Продолжать Айзек не смог. А может, это было все, что он написал.
После него школьный приятель рассказал пару эпизодов о ярком баскетбольном таланте Гаса и его прекрасных качествах как игрока команды. Наконец священник сказал:
— А сейчас послушаем особого друга Огастуса, Хейзел.
Особого друга? Это вызвало смешки аудитории, поэтому я сочла за лучшее встать и сказать священнику:
— Я была его девушкой.
В зале засмеялись. Затем я начала читать надгробное слово.
— В доме Гаса есть замечательная цитата из Библии, которую и он, и я находили весьма утешающей: «Без боли как бы познали мы радость?»…
В таком духе я пару минут распространялась насчет идиотских ободрений, а родители Гаса держались за руки, обнимали друг друга и кивали на каждом слове. Похороны, решила я, все-таки для живых.
Потом выступила его сестра Джулия, и церемония прощания закончилась молитвой о воссоединении Гаса с Богом. Я вспомнила, как Огастус говорил мне в «Оранжи», что не верит в облачные замки и арфы, но верит в Нечто с большой буквы «н». Пока длилась молитва, я пыталась его представить в таинственном Где-то с большой буквы, но тщетно убеждала себя, что когда-нибудь мы с ним снова будем вместе. Я знаю много умерших. Время для меня теперь течет иначе, чем для него.

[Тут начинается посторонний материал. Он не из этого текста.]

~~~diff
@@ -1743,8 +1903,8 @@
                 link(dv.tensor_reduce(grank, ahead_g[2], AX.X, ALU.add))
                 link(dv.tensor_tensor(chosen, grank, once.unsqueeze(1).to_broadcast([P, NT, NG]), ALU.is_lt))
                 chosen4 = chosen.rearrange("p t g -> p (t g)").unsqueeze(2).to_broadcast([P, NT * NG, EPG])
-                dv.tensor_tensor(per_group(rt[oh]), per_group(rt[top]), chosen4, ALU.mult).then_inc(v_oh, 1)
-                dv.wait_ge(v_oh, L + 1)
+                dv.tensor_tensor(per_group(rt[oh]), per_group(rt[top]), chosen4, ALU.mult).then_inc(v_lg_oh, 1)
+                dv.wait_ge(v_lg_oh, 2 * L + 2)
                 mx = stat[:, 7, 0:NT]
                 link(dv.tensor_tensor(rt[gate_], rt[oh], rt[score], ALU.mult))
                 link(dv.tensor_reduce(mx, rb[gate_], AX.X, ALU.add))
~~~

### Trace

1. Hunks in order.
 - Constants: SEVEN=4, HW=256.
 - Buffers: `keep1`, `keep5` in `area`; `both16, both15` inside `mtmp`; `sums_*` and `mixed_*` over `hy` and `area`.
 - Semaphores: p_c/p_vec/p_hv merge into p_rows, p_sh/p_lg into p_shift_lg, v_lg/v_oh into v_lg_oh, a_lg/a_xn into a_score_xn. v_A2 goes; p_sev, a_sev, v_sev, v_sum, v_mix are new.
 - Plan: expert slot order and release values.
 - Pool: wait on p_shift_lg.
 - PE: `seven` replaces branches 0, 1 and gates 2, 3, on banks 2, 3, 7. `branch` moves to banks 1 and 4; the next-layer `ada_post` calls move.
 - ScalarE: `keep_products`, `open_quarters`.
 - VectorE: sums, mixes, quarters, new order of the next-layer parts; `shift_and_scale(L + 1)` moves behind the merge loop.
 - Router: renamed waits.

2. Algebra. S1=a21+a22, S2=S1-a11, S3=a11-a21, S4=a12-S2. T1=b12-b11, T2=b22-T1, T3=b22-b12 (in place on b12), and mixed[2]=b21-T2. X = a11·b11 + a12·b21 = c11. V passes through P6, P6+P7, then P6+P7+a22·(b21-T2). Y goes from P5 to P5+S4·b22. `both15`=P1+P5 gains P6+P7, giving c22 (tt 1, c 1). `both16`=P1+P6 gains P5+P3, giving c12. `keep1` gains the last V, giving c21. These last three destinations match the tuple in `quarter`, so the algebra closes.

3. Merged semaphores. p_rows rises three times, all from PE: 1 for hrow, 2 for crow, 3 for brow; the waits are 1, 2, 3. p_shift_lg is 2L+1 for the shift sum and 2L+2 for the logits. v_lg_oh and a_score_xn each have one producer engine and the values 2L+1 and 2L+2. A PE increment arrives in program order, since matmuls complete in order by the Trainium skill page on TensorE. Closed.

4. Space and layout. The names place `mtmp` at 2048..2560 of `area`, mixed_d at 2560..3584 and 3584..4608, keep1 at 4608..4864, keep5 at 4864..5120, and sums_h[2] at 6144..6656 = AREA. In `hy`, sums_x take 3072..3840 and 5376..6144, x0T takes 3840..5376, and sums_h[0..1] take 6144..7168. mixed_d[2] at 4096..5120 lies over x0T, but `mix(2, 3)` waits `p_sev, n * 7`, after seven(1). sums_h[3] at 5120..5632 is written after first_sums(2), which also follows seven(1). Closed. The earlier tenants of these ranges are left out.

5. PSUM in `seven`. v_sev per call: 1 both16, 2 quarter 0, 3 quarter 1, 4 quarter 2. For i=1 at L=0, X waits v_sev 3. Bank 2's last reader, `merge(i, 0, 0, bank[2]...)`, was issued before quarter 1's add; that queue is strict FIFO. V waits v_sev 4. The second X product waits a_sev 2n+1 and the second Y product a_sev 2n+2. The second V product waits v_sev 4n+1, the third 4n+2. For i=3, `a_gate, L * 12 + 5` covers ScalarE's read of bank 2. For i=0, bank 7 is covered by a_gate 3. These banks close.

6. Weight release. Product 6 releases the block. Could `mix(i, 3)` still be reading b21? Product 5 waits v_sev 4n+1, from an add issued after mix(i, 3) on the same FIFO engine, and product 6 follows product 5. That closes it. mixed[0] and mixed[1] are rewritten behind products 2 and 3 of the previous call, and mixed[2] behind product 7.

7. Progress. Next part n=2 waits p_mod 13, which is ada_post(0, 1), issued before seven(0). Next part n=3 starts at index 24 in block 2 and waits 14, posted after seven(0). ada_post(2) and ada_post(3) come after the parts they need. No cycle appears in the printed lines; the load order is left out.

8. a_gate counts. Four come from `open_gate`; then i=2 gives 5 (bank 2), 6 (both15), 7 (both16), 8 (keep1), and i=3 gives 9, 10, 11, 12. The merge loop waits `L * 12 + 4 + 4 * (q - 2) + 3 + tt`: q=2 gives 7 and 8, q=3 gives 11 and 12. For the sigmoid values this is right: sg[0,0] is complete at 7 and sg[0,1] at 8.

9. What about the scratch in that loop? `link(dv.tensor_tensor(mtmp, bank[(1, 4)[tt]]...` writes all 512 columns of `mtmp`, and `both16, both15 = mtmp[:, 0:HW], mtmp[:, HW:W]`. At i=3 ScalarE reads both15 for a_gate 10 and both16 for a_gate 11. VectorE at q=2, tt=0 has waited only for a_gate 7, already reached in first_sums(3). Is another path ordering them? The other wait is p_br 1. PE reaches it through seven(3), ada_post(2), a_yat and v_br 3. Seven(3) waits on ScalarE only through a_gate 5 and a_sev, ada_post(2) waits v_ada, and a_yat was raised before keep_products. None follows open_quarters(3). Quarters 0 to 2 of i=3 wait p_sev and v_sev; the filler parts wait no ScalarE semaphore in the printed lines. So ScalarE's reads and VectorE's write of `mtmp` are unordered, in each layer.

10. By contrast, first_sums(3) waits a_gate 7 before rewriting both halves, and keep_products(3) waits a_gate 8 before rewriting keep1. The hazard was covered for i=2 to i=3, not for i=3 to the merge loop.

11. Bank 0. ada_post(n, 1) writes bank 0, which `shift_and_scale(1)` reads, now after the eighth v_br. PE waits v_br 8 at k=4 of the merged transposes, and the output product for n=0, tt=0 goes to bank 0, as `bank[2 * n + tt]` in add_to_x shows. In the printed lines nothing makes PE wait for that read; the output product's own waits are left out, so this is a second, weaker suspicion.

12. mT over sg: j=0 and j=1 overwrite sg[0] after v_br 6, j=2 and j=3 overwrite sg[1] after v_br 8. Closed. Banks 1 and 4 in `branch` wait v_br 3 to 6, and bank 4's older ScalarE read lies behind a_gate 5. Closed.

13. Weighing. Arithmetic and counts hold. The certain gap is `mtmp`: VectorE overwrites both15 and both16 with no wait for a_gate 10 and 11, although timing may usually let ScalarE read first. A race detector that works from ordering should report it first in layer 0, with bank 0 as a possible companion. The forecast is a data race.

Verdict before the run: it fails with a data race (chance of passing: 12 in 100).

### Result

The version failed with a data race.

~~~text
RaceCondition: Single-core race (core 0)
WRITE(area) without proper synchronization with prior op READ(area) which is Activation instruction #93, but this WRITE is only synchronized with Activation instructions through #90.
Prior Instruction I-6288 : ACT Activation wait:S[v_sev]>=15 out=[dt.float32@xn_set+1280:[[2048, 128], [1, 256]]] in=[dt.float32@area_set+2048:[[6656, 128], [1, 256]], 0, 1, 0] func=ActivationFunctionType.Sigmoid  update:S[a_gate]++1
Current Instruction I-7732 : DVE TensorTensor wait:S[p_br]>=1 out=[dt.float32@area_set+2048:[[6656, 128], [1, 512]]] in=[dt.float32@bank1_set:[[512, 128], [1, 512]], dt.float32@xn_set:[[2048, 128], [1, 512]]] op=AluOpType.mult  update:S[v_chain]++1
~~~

Я, как и все присутствующие, буду накапливать потери и привязанности, а он уже нет. Окончательной и невыносимой трагедией для меня стало то, что, как все бесчисленные мертвые, Гас раз и навсегда разжалован из мыслящего в мысль.

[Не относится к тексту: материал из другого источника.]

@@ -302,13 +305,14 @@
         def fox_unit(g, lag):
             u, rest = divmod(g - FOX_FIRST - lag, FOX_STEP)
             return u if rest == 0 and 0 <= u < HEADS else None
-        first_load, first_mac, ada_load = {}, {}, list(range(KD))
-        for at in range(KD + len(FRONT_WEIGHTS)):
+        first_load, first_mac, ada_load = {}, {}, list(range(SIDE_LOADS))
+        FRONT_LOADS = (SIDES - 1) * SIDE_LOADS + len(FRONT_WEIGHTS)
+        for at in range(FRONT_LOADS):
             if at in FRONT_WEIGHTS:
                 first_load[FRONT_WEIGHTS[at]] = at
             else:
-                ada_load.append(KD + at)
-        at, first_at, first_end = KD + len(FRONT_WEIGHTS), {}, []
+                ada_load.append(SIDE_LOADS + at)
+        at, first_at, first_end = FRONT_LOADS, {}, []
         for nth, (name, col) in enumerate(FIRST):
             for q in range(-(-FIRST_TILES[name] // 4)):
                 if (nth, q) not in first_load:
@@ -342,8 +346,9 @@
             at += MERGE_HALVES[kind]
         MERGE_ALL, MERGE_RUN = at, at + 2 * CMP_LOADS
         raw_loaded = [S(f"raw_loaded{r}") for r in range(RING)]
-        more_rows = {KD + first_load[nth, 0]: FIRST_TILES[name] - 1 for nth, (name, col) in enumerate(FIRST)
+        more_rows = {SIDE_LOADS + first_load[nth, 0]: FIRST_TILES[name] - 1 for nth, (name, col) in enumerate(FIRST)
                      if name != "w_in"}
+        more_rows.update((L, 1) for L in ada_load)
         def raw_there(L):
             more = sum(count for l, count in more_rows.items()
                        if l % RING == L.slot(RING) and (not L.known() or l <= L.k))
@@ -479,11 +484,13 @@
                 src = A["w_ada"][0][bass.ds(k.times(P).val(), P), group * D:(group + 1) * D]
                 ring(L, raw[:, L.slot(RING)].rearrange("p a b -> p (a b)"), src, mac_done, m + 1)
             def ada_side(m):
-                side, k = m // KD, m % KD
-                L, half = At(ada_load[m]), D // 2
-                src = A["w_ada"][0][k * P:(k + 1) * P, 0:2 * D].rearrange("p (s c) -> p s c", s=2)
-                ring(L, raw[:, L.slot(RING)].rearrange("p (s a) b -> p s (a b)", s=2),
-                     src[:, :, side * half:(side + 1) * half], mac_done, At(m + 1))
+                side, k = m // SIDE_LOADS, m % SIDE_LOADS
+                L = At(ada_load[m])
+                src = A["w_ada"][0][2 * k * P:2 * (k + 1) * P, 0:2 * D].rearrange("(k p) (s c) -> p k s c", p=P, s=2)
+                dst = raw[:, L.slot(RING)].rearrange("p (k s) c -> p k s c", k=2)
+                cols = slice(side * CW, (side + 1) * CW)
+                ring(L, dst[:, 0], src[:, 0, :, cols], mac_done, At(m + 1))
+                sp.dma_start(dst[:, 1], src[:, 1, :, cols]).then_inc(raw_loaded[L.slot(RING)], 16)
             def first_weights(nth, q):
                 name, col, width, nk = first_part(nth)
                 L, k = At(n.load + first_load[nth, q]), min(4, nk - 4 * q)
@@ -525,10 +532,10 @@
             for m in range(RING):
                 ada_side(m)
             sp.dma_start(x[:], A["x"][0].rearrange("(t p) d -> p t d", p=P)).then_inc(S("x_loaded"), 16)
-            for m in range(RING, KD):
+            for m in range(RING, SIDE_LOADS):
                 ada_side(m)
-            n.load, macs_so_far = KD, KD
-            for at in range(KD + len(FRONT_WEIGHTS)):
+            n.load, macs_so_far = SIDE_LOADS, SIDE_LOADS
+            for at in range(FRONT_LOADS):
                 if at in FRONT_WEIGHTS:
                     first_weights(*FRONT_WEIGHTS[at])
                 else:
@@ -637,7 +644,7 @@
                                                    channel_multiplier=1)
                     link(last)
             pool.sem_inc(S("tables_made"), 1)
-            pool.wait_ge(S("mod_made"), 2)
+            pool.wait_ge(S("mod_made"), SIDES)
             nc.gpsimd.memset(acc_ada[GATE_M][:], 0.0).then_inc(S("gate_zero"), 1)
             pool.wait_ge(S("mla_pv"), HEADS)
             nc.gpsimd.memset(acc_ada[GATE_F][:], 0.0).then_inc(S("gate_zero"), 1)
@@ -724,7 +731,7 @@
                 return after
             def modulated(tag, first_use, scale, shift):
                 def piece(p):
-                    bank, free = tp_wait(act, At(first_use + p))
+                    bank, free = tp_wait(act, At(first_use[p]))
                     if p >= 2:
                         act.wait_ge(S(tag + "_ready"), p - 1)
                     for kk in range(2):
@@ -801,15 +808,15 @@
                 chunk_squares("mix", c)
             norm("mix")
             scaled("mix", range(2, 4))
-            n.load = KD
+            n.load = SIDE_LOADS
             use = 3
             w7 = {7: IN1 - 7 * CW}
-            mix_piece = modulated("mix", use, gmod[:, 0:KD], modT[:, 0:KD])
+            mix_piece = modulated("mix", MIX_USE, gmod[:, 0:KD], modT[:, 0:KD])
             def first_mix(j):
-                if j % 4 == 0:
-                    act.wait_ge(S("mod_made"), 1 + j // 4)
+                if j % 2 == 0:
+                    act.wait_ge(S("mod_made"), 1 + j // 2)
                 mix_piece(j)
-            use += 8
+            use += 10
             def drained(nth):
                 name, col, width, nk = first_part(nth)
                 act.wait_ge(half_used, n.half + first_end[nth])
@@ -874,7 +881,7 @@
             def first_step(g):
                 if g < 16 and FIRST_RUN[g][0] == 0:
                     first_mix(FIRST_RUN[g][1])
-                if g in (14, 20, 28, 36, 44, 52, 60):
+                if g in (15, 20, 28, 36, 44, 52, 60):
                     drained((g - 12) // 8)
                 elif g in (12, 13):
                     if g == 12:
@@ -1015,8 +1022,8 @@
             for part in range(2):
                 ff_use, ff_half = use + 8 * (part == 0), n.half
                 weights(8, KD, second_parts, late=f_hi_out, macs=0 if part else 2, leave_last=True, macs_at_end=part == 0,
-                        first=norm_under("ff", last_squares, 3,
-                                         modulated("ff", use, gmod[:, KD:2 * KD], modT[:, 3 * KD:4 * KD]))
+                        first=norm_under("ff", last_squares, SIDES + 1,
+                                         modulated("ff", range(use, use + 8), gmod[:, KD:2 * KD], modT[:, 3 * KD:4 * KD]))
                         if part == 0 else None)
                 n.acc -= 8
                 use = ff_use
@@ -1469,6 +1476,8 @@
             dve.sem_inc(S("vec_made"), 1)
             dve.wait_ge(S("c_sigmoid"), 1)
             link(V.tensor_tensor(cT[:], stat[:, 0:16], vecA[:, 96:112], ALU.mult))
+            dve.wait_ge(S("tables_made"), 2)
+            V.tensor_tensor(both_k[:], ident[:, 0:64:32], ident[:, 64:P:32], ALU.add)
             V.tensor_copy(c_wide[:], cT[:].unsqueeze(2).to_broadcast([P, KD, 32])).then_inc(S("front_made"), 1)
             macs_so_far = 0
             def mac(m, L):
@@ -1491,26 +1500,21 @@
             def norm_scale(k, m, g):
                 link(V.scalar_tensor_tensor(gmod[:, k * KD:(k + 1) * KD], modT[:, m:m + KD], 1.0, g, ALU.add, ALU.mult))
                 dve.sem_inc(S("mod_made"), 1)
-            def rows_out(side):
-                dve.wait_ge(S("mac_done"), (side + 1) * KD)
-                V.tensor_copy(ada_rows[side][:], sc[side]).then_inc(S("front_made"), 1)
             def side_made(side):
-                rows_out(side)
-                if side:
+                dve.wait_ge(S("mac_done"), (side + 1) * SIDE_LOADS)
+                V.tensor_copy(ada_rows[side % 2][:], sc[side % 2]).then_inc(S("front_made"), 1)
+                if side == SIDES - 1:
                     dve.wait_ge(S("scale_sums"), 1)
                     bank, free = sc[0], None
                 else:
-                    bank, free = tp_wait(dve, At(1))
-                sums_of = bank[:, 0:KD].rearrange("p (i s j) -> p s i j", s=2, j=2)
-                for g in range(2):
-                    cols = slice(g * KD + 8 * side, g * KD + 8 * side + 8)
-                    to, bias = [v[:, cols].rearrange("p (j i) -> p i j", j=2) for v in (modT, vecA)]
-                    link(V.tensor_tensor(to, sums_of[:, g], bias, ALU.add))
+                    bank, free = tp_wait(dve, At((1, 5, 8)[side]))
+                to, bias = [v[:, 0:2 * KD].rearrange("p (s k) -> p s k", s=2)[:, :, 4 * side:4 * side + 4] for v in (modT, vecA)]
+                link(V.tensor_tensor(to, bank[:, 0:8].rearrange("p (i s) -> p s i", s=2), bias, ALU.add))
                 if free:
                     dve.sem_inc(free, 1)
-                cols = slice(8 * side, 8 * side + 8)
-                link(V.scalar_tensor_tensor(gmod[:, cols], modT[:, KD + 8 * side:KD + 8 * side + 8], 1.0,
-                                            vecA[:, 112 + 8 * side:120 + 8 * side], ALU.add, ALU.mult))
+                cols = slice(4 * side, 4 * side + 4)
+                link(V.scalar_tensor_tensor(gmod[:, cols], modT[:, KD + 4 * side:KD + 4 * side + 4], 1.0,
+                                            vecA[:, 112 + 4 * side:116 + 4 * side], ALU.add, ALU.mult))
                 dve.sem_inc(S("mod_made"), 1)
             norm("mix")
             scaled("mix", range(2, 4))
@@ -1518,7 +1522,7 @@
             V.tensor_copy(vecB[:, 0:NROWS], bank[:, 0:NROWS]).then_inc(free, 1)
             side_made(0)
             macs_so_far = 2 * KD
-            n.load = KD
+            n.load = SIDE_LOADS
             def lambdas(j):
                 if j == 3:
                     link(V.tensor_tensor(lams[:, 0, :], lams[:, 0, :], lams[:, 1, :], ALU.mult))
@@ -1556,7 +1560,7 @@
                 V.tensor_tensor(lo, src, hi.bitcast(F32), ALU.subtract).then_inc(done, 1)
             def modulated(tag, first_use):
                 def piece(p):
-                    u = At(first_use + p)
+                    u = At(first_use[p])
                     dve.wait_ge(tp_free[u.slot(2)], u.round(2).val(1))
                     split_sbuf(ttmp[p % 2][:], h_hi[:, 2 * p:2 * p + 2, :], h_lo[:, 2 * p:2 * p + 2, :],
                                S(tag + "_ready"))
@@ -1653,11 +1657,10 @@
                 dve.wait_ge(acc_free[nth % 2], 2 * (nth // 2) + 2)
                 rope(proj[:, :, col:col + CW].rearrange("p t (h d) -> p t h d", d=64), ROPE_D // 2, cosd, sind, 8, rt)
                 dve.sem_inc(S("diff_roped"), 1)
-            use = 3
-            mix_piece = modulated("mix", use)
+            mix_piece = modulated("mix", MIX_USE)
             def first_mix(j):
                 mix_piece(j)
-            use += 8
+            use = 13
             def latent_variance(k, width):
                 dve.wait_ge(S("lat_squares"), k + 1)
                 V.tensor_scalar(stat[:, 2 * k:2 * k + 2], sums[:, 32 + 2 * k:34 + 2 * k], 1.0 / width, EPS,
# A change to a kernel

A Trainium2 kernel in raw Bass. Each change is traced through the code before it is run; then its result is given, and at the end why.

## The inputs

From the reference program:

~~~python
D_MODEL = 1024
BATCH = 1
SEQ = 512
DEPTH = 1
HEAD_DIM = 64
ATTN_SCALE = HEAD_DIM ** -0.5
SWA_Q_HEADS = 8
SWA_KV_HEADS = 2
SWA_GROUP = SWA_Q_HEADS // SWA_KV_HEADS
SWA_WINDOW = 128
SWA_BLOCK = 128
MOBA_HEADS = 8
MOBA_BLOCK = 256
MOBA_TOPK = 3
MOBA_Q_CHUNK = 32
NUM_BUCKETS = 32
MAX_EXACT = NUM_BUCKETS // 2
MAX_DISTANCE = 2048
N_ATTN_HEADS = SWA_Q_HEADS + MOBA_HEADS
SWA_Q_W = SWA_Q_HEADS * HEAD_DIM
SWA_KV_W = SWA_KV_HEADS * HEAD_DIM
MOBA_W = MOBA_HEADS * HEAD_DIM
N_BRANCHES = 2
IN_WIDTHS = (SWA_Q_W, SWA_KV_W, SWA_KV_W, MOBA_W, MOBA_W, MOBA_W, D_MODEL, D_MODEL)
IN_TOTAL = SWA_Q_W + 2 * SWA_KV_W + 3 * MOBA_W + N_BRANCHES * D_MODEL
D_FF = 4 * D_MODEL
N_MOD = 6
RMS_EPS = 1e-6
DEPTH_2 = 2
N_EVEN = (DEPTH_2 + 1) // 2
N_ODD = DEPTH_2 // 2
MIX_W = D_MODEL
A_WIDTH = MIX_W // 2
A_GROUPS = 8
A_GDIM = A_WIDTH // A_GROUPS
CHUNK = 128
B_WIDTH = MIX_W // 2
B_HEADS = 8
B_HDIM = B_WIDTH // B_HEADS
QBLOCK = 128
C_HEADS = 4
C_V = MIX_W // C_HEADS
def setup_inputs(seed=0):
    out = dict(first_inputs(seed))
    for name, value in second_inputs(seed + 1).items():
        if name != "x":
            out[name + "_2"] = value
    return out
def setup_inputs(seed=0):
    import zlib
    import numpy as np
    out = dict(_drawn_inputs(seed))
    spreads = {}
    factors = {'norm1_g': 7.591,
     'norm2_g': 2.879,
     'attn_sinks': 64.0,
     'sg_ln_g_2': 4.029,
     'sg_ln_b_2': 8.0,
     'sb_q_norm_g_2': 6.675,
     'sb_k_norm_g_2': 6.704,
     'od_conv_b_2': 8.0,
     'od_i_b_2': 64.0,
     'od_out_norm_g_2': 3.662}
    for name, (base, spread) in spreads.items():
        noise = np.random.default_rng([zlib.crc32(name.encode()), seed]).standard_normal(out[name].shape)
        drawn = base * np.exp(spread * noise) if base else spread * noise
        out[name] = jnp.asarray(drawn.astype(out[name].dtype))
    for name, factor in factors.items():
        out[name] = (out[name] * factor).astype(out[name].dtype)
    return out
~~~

Когда один из его зятьев внес бумбокс и поставил песню, которую выбрал Гас, — печальную спокойную композицию «Лихорадочного блеска» под названием «Новый напарник», — мне, ей-богу, захотелось домой. Я почти никого не знала в этом зале и чувствовала, как маленькие глазки Питера ван Хутена сверлят мои обнаженные плечи. Но когда отзвучала песня, всем приглашенным понадобилось подойти ко мне и сказать, что я говорила прекрасно и служба очень красивая, что было неправдой: это была не служба, а похороны, и они ничем не отличались от любых других похорон.
Те, кто должен был нести гроб, — его кузены, отец, дядя, друзья, которых я видела впервые, подошли, подняли Гаса и направились к катафалку.
Когда мы с родителями сели в машину, я сказала:
— Не хочу ехать, я устала.
— Хейзел! — ужаснулась мама.
— Мам, там не будет места присесть, все затянется на пять часов, а я уже без сил.
— Хейзел, мы должны поехать ради мистера и миссис Уотерс, — напомнила мама.
— Знаете, что? — начала я. На заднем сиденье я отчего-то чувствовала себя совсем маленькой. Мне даже хотелось быть маленькой. Лет шести. — Прекрасно.
Некоторое время я смотрела в окно. Я действительно не хотела ехать. Я не хотела видеть, как его будут опускать в землю на участке, который он сам выбирал со своим отцом, не хотела видеть его родителей на коленях на влажной от росы земле, не хотела слышать, как они стонут от невыносимой боли, и не хотела видеть алкогольное брюхо Питера ван Хутена, натянувшее белый льняной пиджак, и не хотела плакать на глазах у стольких людей, и не хотела бросать горсть земли в его могилу, и не хотела, чтобы моим родителям пришлось стоять там, под чистым голубым небом с особым наклоном лучей полуденного солнца, думая о таком же дне, и о своем ребенке, и о моем участке на кладбище, и о моем гробе, и о моей горсти земли.